Interfacial recombination processes in dye-sensitized solar cells and methods to passivate the interfaces

Conventional dye-sensitized solar cells function efficiently only with a single redox couple, I-/I-2, because of the unusually slow kinetics for I-2 reduction on SnO2 and TiO2 surfaces. When faster redox couples such as ferrocene/ferrocenium are employed, the rapid interfacial recombination of photoinjected electrons with the oxidized half of the redox couple eliminates the photovoltaic effect. To make use of other, perhaps more appropriate, redox couples in these cells, the interfacial recombination processes must be understood and controlled. Charge recombination at the SnO2/solution interface is clearly distinguishable from recombination at the nanoporous TiO2/solution interface. Dark current measurements probe mainly the former reaction, although the latter may be the dominant recombination mechanism under illumination. We introduce two methods for passivating the interfaces that decrease the recombination rates by orders of magnitude.

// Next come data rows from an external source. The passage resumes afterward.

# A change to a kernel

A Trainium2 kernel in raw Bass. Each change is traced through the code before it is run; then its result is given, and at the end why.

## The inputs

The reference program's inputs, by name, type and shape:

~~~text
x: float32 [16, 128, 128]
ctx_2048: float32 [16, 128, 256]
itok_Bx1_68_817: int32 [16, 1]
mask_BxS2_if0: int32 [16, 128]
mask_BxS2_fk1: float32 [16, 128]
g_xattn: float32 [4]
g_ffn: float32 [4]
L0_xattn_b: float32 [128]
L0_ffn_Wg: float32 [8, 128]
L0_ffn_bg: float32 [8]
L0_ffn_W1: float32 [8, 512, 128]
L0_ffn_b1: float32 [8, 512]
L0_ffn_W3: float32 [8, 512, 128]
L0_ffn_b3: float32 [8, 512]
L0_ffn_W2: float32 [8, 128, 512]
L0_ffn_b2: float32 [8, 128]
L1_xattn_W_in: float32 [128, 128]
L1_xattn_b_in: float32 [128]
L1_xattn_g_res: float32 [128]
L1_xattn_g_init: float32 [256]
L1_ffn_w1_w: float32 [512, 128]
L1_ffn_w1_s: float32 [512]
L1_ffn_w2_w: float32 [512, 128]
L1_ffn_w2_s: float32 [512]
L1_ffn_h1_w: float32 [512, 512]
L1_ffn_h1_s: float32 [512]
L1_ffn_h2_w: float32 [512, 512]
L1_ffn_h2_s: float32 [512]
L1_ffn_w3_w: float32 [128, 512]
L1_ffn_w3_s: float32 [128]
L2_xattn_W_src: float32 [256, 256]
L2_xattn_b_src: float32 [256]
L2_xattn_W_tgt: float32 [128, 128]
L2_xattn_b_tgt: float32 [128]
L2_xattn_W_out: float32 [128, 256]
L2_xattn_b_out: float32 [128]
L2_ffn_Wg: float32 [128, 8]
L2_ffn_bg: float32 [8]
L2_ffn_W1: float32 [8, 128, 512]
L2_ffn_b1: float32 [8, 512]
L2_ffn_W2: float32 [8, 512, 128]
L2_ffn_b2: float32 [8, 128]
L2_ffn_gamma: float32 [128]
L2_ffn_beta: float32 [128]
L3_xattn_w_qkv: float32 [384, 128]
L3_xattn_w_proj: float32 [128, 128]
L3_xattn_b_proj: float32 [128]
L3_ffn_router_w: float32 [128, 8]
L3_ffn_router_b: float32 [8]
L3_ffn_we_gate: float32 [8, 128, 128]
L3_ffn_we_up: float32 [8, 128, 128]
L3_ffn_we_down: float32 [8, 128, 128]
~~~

One method involves electropolymerization of an insulating film of poly(phenylene oxide-co-2-allylphenylene oxide) on the solvent-exposed parts of the SnO2 surface. The other involves treating the dye-sensitized film with reactive methyltrichlorosilane vapor that forms an insulating film of poly(methylsiloxane) on both the exposed TiO2 and SnO2 surfaces. These methods make it possible for the first time to use kinetically fast redox couples in dye-sensitized solar cells, and they may facilitate the development of a viable solid-state version of these cells.